Interpretive Summary: To study the spread of antimicrobial resistance in bacteria it is necessary to detect and characterize the genes responsible for resistance. Currently, each gene must be screened individually in order to identify the gene(s) responsible for the resistance expressed by a bacterium. The inability to rapidly identify these genes limits research progress. We have designed, constructed and validated a DNA microarray to simultaneously test for all identified sequenced resistance genes in one assay. The microarray can be used to detect 775 resistance genes in a variety of diverse bacteria including Salmonella, E. coli, Camplyobacter and Enterococcus. The assay will be used to identify the genes that are associated with antimicrobial resistant phenotypes, to study the epidemiology of these genes and to detect their dissemination throughout the ecosystem. This technological advance will accelerate scientific research and aid in the development of intervention strategies to prevent the spread of antimicrobial resistance.

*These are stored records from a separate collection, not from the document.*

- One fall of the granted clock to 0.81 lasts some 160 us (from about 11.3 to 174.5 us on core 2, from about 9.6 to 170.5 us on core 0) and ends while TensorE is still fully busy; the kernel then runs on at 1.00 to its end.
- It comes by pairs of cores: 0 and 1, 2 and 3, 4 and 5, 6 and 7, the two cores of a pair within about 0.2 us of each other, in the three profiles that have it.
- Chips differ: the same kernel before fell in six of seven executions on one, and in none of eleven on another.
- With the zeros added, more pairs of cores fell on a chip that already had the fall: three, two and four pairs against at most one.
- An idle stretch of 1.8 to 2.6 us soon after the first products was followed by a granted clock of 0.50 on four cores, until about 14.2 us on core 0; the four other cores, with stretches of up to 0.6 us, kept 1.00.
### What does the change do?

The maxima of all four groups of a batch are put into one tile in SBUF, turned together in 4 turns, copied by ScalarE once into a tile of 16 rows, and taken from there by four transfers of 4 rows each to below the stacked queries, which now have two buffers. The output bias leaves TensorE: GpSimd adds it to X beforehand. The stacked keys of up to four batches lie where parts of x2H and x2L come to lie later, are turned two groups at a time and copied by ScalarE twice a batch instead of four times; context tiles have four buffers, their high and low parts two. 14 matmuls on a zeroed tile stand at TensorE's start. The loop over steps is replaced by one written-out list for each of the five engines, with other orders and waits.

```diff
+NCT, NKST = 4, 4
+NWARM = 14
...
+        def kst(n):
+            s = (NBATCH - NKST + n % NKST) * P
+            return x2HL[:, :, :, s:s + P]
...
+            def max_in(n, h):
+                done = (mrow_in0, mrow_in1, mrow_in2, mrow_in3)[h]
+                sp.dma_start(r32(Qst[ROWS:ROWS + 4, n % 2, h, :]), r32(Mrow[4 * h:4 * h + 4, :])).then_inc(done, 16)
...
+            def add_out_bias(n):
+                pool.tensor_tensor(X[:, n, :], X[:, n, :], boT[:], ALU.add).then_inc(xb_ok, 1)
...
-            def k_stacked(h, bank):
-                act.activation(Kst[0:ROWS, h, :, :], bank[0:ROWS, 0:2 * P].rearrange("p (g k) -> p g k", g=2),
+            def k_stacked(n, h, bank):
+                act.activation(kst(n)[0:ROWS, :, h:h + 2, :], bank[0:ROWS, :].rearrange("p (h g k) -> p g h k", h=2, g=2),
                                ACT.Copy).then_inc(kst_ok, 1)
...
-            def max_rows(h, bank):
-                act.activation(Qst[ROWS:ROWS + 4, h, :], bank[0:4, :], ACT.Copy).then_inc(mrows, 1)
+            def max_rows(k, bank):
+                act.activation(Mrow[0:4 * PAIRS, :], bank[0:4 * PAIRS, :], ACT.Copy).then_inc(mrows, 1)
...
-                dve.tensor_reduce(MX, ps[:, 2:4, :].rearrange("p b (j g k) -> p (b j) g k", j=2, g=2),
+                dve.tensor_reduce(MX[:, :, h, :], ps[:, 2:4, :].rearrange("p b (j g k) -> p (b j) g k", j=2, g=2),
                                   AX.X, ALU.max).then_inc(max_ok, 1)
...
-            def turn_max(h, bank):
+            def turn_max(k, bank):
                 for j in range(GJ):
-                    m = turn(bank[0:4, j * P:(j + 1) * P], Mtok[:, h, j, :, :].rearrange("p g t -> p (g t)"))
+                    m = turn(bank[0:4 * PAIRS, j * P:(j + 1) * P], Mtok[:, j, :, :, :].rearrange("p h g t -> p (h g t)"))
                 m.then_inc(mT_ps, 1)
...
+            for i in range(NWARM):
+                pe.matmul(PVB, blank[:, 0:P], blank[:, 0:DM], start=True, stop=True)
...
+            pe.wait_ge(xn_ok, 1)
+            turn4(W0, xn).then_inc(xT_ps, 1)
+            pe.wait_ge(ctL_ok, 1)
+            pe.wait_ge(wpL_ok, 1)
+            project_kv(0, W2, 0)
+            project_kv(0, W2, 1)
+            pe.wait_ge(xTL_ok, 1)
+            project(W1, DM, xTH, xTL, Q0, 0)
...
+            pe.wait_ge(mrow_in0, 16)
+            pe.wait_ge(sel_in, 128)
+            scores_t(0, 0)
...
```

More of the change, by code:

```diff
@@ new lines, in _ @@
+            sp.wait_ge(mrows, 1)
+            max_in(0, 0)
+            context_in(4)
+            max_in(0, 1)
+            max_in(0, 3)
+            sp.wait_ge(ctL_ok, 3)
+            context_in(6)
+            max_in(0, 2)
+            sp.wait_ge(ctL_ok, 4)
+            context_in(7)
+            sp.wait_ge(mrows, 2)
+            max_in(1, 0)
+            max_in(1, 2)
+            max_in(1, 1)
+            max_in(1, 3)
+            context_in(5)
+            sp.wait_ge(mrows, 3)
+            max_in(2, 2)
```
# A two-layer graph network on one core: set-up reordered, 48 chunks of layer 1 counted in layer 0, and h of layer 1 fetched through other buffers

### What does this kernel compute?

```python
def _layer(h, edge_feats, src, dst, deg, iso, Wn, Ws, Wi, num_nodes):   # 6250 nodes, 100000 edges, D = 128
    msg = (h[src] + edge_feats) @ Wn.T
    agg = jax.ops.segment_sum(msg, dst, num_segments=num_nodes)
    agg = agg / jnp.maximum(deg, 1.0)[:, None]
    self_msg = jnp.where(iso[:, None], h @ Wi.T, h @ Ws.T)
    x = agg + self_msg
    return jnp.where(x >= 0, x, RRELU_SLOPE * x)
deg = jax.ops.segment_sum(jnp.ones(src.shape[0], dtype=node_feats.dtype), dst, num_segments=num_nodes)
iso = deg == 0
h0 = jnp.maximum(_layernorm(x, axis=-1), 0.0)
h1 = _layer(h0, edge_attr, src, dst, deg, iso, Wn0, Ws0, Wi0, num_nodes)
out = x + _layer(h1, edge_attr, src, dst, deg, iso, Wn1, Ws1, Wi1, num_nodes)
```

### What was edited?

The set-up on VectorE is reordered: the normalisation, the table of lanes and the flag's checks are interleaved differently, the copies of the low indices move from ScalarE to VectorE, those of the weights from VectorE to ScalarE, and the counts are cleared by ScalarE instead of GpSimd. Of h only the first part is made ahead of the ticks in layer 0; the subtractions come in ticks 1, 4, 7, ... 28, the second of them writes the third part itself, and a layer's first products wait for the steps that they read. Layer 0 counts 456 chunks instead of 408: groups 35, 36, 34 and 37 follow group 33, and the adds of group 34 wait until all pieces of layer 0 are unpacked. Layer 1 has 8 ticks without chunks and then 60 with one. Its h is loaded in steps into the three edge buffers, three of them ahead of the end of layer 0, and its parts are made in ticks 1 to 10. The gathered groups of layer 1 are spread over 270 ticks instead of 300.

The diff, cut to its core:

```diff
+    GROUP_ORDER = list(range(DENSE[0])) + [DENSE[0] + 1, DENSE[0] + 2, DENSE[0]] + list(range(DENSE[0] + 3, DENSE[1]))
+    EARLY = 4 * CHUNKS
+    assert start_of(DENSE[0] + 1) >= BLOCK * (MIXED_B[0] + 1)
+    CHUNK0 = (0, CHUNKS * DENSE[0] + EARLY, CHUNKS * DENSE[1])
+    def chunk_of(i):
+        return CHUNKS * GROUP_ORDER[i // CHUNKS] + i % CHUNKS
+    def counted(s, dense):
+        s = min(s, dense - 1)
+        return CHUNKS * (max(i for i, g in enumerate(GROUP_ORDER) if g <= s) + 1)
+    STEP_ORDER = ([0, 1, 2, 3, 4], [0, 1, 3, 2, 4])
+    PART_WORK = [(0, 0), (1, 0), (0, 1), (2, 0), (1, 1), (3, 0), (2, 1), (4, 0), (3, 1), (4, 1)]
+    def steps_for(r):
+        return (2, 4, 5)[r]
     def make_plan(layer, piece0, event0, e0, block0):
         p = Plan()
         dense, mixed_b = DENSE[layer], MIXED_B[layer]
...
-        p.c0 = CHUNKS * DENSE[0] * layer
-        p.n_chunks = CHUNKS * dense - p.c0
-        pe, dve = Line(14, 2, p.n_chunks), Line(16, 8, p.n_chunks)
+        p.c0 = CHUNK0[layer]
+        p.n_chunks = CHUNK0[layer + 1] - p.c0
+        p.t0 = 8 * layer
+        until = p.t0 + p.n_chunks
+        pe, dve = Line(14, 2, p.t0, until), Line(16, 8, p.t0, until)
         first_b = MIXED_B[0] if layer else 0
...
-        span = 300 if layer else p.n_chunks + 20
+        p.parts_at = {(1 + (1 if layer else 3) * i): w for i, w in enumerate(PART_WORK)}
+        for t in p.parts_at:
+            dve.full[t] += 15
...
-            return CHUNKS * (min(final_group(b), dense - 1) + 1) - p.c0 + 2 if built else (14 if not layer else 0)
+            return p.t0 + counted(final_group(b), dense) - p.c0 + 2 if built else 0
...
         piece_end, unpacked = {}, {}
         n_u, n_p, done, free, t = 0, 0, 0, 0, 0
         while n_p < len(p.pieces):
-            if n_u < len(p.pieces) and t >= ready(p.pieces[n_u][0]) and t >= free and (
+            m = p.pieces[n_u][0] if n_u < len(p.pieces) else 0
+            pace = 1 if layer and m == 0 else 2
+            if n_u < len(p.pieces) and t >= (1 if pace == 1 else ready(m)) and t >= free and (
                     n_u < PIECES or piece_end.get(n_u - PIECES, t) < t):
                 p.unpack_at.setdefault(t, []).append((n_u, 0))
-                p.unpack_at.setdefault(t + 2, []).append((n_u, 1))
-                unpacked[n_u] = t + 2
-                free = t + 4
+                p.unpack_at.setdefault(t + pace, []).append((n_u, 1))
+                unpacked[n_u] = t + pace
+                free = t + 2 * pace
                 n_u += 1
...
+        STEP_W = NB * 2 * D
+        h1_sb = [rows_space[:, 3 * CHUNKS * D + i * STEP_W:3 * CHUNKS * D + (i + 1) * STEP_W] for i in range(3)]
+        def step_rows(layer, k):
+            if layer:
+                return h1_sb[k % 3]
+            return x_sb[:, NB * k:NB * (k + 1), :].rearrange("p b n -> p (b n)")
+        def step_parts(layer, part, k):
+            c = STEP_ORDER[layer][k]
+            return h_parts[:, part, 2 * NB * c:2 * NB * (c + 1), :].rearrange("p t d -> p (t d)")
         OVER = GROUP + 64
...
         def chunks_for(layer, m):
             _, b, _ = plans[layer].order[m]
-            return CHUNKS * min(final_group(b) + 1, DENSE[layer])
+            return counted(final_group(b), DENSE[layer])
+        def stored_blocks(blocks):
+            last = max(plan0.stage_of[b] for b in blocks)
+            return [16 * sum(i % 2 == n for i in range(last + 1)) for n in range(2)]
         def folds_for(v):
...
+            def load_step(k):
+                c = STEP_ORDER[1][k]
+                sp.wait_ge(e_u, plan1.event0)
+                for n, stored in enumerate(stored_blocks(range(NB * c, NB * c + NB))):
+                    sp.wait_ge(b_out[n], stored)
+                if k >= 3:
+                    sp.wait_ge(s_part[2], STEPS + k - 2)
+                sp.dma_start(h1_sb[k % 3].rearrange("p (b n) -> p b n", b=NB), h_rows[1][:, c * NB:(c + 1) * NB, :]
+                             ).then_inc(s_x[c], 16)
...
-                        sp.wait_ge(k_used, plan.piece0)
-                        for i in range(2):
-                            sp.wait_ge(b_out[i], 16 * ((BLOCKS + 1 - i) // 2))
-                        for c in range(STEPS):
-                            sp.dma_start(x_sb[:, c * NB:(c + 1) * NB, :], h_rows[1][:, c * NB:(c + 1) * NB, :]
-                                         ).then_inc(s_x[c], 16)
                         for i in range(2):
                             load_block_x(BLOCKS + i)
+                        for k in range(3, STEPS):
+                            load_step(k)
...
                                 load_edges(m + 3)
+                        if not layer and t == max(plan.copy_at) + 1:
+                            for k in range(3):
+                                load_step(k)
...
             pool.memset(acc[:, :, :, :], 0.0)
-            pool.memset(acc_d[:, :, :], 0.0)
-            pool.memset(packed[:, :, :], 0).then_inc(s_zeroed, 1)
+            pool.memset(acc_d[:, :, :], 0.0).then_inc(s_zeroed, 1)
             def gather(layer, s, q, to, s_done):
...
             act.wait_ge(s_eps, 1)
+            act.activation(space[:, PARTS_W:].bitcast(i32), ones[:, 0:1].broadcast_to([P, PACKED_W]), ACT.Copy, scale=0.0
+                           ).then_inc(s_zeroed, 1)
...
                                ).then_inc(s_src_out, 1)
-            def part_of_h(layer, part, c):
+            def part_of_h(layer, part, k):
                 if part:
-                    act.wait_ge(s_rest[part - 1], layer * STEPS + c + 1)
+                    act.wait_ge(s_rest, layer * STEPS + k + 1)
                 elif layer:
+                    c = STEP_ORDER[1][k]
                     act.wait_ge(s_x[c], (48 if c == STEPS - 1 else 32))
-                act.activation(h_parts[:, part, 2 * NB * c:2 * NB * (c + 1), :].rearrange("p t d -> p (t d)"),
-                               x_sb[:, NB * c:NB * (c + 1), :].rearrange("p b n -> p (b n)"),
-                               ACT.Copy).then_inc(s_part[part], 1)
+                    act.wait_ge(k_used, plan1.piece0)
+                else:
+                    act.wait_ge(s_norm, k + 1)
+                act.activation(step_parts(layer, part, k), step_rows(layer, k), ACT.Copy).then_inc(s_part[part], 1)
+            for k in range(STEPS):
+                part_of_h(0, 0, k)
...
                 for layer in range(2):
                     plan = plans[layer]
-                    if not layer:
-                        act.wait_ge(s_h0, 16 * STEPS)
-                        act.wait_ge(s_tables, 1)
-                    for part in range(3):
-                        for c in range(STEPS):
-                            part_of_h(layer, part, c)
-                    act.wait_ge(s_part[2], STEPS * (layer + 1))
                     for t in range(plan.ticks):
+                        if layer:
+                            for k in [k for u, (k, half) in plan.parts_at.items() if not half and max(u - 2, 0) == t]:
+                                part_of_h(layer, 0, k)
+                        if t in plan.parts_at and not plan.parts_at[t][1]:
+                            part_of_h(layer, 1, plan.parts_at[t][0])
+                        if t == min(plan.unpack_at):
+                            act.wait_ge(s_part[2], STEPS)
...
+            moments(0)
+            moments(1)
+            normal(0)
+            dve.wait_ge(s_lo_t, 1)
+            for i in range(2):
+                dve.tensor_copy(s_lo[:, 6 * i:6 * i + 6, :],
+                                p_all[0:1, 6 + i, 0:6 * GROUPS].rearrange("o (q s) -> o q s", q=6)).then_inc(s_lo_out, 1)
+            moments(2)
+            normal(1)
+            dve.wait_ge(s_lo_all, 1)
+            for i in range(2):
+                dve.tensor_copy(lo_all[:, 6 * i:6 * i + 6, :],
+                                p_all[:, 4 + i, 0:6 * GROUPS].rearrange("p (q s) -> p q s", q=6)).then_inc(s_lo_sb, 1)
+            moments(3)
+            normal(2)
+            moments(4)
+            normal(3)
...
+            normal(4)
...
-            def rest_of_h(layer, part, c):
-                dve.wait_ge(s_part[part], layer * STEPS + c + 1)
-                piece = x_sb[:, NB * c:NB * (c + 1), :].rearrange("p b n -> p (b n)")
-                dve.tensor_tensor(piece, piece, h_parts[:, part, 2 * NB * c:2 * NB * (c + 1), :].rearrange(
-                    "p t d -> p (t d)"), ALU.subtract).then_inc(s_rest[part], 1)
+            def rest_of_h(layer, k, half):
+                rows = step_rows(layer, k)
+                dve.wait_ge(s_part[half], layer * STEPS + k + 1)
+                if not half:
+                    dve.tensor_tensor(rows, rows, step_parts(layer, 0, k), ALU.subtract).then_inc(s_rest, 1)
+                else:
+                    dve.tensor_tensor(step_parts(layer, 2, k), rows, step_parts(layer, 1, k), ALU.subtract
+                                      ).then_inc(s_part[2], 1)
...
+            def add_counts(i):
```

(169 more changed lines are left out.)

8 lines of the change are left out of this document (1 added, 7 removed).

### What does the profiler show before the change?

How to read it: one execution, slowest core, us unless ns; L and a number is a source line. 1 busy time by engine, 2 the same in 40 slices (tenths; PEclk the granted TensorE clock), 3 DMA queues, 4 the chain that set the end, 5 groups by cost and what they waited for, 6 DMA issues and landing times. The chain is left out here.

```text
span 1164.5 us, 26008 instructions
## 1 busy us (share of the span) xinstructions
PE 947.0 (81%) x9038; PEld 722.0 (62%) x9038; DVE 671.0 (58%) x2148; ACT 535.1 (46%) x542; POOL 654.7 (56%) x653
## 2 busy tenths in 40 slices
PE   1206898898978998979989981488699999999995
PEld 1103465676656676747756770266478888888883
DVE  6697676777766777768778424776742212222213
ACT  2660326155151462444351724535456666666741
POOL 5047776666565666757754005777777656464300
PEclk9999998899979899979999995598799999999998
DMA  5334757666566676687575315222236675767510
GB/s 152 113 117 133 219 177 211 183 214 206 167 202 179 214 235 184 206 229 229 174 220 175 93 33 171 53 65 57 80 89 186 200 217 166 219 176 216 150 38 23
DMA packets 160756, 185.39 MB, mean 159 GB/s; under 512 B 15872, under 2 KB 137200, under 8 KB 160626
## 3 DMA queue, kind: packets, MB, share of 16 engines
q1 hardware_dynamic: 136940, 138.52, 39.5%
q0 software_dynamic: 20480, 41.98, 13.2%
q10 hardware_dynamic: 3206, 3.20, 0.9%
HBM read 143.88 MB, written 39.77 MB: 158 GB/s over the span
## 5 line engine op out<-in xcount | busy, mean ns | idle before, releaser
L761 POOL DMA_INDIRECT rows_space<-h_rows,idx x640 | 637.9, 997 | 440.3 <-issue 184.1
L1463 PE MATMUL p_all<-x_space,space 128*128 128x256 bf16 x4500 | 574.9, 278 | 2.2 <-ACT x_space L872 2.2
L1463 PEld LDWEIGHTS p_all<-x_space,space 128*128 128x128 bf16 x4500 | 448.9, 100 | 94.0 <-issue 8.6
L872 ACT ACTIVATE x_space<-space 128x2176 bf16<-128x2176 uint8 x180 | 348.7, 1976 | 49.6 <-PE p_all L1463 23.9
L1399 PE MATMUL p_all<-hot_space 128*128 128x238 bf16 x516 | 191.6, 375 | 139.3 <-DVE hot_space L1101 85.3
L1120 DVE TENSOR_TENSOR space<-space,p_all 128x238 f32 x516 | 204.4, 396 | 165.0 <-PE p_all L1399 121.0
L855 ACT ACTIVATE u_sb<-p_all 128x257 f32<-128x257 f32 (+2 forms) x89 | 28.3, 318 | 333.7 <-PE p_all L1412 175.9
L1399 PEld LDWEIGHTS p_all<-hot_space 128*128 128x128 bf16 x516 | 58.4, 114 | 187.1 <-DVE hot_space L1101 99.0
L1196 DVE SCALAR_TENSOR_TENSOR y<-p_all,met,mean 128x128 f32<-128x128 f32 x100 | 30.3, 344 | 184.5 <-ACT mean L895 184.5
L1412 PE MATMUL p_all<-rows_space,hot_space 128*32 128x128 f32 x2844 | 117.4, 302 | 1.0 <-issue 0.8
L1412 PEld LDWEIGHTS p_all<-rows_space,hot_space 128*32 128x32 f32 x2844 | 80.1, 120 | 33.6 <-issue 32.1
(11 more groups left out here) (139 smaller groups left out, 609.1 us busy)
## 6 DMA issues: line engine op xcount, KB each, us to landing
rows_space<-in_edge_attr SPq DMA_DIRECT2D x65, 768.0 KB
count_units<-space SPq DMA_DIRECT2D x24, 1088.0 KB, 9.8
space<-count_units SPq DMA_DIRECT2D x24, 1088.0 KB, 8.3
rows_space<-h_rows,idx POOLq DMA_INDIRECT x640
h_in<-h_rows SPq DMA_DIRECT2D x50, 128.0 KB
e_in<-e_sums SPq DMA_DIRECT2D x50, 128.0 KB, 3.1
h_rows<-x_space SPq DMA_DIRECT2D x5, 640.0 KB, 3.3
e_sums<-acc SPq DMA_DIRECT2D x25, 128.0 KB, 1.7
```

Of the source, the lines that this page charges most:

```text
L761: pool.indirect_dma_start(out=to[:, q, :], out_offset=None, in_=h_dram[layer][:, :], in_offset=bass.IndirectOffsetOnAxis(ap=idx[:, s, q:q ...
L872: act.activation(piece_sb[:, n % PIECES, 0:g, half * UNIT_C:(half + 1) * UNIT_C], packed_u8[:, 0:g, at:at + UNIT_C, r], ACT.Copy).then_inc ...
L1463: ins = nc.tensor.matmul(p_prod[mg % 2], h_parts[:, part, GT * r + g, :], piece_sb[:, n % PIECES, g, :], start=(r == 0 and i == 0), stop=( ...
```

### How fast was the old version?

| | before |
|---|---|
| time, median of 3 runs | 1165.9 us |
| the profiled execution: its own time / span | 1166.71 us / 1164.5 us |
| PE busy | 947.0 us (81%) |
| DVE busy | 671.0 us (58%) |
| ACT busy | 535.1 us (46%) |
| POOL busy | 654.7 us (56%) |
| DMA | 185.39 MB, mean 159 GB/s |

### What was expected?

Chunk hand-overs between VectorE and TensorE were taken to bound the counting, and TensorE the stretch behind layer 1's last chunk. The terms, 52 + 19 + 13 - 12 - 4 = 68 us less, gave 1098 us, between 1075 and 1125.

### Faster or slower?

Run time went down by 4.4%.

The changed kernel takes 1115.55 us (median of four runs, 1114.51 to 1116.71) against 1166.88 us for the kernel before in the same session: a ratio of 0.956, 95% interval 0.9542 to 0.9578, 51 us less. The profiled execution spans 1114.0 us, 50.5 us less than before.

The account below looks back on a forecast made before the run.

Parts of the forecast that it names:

Technical Abstract: High density genotyping techniques are needed for investigating antimicrobial resistance especially in the case of multi-drug resistant (MDR) isolates. To achieve this all antimicrobial resistance genes in the NCBI Genbank database were identified by key word searches of sequence annotations and then compiled into a non-redundant list of 775 genes. Unique 70mer oligonucleotide probes were designed to detect each of these genes and used to construct a DNA microarray. The microarray contains probes to detect genes encoding resistances to: aminoglycosides, beta-lactams, chloramphenicols, glycopeptides, heavy metals, lincosamides, macrolides, metronidazoles, polyketides, quaternary ammonium compounds, streptogramins, sulfonamides, tetracyclines, and trimethoprims as well as sequences encoding antimicrobial resistance associated genes, potential resistance transfer genes, and antimicrobial efflux pumps. The microarray was successfully tested with two fully sequenced control strains of Salmonella enterica: Typhimurium LT2 (sensitive) and Typhi CT18 (MDR). All resistance genes as well as all CT18 MDR plasmid pHCM1 genes with probes on the array were detected. The microarray was also tested with a variety of bacteria including MDR Salmonella enterica serovars, Escherichia coli, Campylobacter spp., Enterococcus spp., Staphylococcus (MRSA), Listeria spp., and Clostridium difficile. The genes detected correlated greater than 75% with phenotypes and alternative gene detection techniques. This demonstrates that virtually every known antimicrobial resistance gene can be detected in a variety of bacteria using this technique.